明治大学校歌のあゆみ
「白雲なびく」にはじまる明治大学校歌(児玉花外作詞 山田耕作作曲)は、一九二〇(大正九)年に制定された。この校歌は学生自らがその制定のため大いに奔走したエピソードがよく知られている。
この動きが本格化したのは、大学昇格を翌年に控えた一九一九年、当時学生スポーツの花形であった隅田川の端艇レースにおいて、明治大学が惨敗を喫したことがきっかけである。学生たちは惨敗の原因を、校歌もないためただ叫び声をあげるしかない、統制の取れない学生自身の応援に求め、翌年春に開かれた予科大会において「校歌制定」の決議を行ったのであった。

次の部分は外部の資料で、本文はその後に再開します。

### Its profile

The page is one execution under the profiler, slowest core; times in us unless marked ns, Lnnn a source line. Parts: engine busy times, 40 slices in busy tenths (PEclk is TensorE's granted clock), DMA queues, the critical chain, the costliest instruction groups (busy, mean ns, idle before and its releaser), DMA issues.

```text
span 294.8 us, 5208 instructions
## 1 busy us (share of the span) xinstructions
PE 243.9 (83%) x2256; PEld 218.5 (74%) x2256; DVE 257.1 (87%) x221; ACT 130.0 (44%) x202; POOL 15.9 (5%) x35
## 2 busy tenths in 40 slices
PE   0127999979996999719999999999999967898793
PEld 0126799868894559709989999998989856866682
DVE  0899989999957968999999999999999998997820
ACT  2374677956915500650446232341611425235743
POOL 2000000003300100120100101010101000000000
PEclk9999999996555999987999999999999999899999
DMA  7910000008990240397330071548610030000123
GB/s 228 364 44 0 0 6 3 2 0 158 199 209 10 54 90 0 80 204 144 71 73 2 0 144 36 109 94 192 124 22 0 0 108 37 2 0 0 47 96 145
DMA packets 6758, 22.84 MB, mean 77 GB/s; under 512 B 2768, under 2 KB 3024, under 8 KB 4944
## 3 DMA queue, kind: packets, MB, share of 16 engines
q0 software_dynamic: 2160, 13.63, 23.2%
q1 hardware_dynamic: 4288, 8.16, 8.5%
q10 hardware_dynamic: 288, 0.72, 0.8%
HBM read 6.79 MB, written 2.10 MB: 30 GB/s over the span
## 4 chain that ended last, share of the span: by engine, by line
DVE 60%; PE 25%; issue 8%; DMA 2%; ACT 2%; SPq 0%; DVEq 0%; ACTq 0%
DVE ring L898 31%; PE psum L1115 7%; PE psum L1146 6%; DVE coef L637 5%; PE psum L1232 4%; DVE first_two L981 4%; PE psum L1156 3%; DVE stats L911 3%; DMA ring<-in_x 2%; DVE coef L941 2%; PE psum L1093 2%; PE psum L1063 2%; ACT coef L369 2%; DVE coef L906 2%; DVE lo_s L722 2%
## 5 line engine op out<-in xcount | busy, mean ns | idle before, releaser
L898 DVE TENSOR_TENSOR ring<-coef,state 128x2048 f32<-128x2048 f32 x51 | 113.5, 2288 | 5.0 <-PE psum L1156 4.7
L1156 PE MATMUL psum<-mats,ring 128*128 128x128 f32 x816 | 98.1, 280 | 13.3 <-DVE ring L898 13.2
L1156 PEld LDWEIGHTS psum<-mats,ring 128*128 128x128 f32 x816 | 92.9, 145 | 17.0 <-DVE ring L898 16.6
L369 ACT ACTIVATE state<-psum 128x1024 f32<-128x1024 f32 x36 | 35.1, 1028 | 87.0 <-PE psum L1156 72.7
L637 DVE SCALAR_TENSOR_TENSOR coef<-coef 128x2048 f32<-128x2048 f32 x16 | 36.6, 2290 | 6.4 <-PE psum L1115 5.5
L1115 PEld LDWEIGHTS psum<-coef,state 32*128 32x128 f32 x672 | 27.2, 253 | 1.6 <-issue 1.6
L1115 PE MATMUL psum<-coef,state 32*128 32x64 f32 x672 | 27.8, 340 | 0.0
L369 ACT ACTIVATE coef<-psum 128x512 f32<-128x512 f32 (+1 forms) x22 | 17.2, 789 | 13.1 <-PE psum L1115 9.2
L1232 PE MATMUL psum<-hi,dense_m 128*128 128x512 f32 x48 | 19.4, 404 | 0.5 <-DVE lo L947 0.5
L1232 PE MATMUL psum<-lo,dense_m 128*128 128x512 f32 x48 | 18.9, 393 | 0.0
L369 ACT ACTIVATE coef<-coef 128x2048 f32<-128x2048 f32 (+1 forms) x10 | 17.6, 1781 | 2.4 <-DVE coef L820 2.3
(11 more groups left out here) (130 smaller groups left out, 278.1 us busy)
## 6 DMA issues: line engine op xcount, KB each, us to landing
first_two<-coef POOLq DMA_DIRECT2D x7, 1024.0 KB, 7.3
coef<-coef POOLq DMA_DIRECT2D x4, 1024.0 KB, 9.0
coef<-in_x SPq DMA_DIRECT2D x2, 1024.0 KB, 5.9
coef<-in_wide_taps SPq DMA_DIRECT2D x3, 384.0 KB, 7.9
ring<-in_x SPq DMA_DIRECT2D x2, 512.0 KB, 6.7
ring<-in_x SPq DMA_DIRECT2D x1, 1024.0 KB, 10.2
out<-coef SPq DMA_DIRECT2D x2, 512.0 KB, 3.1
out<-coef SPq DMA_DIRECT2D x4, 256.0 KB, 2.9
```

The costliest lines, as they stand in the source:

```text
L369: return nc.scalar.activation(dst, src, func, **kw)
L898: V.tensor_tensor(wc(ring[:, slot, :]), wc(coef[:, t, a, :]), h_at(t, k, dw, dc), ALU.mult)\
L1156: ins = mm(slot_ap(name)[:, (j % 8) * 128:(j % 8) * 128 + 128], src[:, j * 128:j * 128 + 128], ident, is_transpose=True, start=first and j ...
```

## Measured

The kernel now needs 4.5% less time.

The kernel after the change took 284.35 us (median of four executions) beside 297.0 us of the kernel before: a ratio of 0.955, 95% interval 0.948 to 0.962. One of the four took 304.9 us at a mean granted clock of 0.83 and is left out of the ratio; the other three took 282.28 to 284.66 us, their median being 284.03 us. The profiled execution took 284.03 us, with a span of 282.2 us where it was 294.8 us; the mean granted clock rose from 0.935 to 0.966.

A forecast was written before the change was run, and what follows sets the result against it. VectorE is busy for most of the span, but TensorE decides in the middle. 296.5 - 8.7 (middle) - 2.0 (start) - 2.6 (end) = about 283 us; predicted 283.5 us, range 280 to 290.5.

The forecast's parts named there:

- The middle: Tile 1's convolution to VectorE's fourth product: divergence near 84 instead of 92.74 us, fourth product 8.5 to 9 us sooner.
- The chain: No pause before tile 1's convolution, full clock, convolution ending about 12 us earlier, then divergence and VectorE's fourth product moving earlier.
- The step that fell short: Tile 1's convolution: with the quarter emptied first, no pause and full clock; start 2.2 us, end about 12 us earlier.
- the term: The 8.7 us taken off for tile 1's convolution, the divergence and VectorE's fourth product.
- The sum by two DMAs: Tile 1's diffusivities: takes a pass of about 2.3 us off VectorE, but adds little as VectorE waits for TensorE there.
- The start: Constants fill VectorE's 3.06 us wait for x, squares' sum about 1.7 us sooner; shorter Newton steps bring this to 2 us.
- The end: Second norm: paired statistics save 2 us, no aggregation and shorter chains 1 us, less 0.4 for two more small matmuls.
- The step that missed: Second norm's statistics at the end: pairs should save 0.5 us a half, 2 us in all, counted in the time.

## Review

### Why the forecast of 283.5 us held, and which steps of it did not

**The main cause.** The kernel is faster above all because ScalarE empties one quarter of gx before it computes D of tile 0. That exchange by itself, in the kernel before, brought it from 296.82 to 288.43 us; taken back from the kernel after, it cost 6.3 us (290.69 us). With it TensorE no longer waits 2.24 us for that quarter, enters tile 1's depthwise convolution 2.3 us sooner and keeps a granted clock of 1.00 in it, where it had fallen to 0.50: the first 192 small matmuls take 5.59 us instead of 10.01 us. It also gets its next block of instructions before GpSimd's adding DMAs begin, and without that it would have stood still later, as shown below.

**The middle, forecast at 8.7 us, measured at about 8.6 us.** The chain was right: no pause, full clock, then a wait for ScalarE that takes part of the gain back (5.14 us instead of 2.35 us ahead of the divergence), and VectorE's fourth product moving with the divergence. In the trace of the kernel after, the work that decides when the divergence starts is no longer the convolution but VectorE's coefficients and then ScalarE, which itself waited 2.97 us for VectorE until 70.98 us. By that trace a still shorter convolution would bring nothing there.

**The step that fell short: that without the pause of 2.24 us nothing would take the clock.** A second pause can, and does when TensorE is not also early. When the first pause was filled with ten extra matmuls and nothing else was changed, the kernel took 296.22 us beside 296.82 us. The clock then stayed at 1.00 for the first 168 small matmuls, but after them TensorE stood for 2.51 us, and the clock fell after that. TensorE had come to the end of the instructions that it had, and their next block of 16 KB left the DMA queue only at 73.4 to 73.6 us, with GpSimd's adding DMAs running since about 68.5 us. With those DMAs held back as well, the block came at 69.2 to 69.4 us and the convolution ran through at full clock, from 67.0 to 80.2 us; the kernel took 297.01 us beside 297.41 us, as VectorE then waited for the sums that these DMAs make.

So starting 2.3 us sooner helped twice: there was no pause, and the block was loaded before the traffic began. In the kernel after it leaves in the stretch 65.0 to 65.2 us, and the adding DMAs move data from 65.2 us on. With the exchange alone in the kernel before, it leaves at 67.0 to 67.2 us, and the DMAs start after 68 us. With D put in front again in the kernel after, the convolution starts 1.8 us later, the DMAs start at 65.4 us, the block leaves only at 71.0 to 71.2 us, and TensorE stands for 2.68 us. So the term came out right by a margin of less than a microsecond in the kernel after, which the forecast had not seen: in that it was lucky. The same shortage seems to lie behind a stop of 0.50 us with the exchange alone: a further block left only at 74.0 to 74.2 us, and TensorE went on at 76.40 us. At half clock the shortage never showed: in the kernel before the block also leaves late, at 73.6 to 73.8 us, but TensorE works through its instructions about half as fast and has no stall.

校歌制定実行委員となった予科学生の武田孟(のち商学部教授、学長、総長)、牛尾哲造、越智七五三吉は、学校当局を説得して校歌作成の許可を得た。作詞は当時予科教授だった笹川臨風の紹介により児玉花外が引受け、作曲は音楽に造詣が深かった牛尾が紹介状もなく単身山田耕作を訪ね、熱意を込めて懇請し引き受けてもらった。さらに歌詞に音楽が乗りやすいように、山田の依頼により西条八十が補作をした。

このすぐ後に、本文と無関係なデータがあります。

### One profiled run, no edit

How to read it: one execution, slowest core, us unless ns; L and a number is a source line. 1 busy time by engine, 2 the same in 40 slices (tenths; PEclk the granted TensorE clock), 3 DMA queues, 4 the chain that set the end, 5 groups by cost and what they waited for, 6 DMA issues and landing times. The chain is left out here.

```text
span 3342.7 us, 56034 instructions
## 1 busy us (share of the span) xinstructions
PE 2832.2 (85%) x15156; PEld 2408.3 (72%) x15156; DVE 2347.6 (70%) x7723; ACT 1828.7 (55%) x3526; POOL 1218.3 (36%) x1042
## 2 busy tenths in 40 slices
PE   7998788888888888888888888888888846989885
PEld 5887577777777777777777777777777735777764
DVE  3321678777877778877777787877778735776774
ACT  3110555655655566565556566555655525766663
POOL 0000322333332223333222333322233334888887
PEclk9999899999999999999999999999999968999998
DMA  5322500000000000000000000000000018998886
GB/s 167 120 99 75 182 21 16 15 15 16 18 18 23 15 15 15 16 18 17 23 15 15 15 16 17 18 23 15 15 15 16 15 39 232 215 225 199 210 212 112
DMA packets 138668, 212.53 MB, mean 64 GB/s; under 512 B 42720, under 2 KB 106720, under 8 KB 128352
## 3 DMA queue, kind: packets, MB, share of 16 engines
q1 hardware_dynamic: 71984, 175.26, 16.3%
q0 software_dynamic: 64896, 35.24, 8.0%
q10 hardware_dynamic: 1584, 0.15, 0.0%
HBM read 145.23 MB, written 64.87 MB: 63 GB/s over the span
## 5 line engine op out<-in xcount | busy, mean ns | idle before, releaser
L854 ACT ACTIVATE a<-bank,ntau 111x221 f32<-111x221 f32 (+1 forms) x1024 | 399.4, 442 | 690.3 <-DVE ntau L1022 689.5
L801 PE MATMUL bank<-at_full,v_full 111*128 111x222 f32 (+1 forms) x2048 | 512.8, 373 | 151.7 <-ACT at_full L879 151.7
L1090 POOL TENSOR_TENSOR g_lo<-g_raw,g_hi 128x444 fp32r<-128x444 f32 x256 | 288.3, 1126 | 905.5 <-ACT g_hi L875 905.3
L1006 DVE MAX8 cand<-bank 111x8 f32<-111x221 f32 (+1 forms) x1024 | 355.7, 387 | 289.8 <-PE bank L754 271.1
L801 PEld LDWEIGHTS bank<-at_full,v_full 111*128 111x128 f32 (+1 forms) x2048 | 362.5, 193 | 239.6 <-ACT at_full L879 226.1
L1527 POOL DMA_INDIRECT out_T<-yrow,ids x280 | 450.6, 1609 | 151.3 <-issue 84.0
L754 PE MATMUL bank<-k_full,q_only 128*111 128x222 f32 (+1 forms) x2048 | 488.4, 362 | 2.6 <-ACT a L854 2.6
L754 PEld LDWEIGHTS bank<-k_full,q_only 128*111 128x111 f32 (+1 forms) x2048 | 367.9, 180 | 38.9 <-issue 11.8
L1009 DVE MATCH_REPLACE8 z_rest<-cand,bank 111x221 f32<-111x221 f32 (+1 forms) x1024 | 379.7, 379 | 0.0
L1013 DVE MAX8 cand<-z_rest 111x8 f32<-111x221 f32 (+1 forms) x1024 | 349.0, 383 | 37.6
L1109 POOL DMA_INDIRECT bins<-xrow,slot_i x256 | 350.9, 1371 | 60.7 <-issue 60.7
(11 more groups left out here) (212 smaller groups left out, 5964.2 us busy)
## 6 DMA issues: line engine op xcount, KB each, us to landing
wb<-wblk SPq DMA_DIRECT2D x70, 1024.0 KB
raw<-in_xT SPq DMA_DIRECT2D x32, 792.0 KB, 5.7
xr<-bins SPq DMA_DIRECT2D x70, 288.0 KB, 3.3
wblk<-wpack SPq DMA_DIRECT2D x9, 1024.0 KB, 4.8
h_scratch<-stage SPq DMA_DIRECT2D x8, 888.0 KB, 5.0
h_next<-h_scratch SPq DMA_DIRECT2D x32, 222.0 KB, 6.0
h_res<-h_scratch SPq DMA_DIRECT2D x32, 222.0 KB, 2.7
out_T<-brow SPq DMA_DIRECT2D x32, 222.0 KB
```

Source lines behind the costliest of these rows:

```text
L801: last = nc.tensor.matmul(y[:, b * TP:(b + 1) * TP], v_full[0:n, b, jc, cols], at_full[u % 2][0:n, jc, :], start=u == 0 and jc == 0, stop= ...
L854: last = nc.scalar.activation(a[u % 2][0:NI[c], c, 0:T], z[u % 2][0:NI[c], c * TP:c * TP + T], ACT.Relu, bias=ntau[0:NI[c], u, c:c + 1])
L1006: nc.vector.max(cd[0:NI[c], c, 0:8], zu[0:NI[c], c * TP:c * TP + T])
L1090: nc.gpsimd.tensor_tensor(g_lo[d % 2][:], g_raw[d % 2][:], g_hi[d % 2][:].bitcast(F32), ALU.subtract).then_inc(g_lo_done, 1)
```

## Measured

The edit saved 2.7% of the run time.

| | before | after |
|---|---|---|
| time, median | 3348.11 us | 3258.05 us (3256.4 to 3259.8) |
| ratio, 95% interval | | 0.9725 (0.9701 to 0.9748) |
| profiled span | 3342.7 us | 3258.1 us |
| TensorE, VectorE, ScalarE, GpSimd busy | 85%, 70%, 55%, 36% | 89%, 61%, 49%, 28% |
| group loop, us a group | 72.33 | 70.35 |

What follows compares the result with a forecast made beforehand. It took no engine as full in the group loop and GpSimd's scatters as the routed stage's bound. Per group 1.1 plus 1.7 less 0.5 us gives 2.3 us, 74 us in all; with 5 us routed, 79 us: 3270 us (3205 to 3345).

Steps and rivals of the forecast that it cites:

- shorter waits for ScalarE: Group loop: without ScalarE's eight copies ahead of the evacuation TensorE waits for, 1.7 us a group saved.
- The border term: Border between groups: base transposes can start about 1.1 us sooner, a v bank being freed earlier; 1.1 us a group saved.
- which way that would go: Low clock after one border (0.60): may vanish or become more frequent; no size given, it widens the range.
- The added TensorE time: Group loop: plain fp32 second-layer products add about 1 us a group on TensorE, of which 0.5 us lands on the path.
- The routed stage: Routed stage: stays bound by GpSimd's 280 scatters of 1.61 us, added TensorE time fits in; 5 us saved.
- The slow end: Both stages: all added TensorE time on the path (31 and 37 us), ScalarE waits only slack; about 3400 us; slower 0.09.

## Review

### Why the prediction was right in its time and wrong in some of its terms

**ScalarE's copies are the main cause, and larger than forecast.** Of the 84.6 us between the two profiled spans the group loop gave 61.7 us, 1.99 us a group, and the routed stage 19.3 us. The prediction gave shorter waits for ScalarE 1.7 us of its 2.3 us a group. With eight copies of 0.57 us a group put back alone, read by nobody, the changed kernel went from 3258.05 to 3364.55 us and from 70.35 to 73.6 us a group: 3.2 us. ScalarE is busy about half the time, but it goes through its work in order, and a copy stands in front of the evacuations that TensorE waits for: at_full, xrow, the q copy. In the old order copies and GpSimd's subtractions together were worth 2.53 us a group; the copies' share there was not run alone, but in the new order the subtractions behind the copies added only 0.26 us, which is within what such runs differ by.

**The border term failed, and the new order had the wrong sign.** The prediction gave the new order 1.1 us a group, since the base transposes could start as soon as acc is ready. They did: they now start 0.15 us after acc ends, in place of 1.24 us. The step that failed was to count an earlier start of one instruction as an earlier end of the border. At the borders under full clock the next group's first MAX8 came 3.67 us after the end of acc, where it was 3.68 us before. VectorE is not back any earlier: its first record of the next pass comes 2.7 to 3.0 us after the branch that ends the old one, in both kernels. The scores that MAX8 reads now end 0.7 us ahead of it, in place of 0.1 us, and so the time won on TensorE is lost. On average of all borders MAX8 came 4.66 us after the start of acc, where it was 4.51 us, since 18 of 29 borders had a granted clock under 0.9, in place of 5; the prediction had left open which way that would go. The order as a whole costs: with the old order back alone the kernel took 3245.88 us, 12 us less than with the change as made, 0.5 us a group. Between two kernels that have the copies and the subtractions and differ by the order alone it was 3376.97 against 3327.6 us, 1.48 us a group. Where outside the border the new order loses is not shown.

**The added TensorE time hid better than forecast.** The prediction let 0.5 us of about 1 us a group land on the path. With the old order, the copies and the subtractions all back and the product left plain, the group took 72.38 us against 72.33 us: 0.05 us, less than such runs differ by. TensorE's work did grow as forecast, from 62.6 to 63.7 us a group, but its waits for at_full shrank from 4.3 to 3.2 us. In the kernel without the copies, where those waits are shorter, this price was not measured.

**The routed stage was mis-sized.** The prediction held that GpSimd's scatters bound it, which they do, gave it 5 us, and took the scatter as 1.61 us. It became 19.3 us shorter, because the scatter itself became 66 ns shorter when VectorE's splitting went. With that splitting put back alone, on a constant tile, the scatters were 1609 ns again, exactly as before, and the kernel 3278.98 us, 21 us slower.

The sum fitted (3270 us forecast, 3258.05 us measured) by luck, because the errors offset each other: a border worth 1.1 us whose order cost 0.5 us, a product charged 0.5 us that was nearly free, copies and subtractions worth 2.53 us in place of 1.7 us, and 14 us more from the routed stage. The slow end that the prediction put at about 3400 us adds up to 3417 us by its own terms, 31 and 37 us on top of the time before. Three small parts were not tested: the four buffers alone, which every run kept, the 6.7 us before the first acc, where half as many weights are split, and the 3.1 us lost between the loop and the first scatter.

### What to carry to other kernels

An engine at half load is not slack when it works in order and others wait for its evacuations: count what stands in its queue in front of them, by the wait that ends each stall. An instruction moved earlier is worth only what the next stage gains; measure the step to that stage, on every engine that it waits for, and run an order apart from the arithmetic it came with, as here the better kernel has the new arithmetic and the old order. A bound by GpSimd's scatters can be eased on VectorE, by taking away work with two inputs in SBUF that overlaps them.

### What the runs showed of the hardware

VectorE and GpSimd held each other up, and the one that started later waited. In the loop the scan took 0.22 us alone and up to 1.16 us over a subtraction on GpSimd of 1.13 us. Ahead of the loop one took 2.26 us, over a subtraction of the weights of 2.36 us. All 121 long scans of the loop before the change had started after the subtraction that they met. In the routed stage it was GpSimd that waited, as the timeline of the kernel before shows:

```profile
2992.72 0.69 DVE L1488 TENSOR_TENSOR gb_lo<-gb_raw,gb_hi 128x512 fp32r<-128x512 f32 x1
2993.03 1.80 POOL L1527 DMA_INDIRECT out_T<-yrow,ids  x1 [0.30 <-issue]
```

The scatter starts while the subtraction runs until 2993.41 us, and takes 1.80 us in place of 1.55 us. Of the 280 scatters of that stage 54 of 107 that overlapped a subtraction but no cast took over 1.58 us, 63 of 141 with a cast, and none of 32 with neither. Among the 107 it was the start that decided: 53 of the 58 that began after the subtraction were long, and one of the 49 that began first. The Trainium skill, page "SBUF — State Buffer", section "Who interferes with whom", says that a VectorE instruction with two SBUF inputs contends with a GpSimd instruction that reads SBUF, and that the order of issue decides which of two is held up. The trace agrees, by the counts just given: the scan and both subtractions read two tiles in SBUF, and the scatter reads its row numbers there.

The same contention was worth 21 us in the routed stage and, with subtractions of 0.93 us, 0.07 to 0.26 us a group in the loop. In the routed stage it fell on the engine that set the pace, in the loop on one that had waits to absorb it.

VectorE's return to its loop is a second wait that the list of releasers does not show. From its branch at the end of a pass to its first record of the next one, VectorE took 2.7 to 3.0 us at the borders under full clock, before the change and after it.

こうして一九ニ〇年10月に校歌は完成した。この年の端艇レースにおいては、学生たちは校歌を歌い、整然と母校を応援できたのである。ほどなく校歌は「街頭で最も多く歌はれゐる」( 『大東京案内』)までになり、今日までスポーツや大学の様々な行事の際に愛唱されている。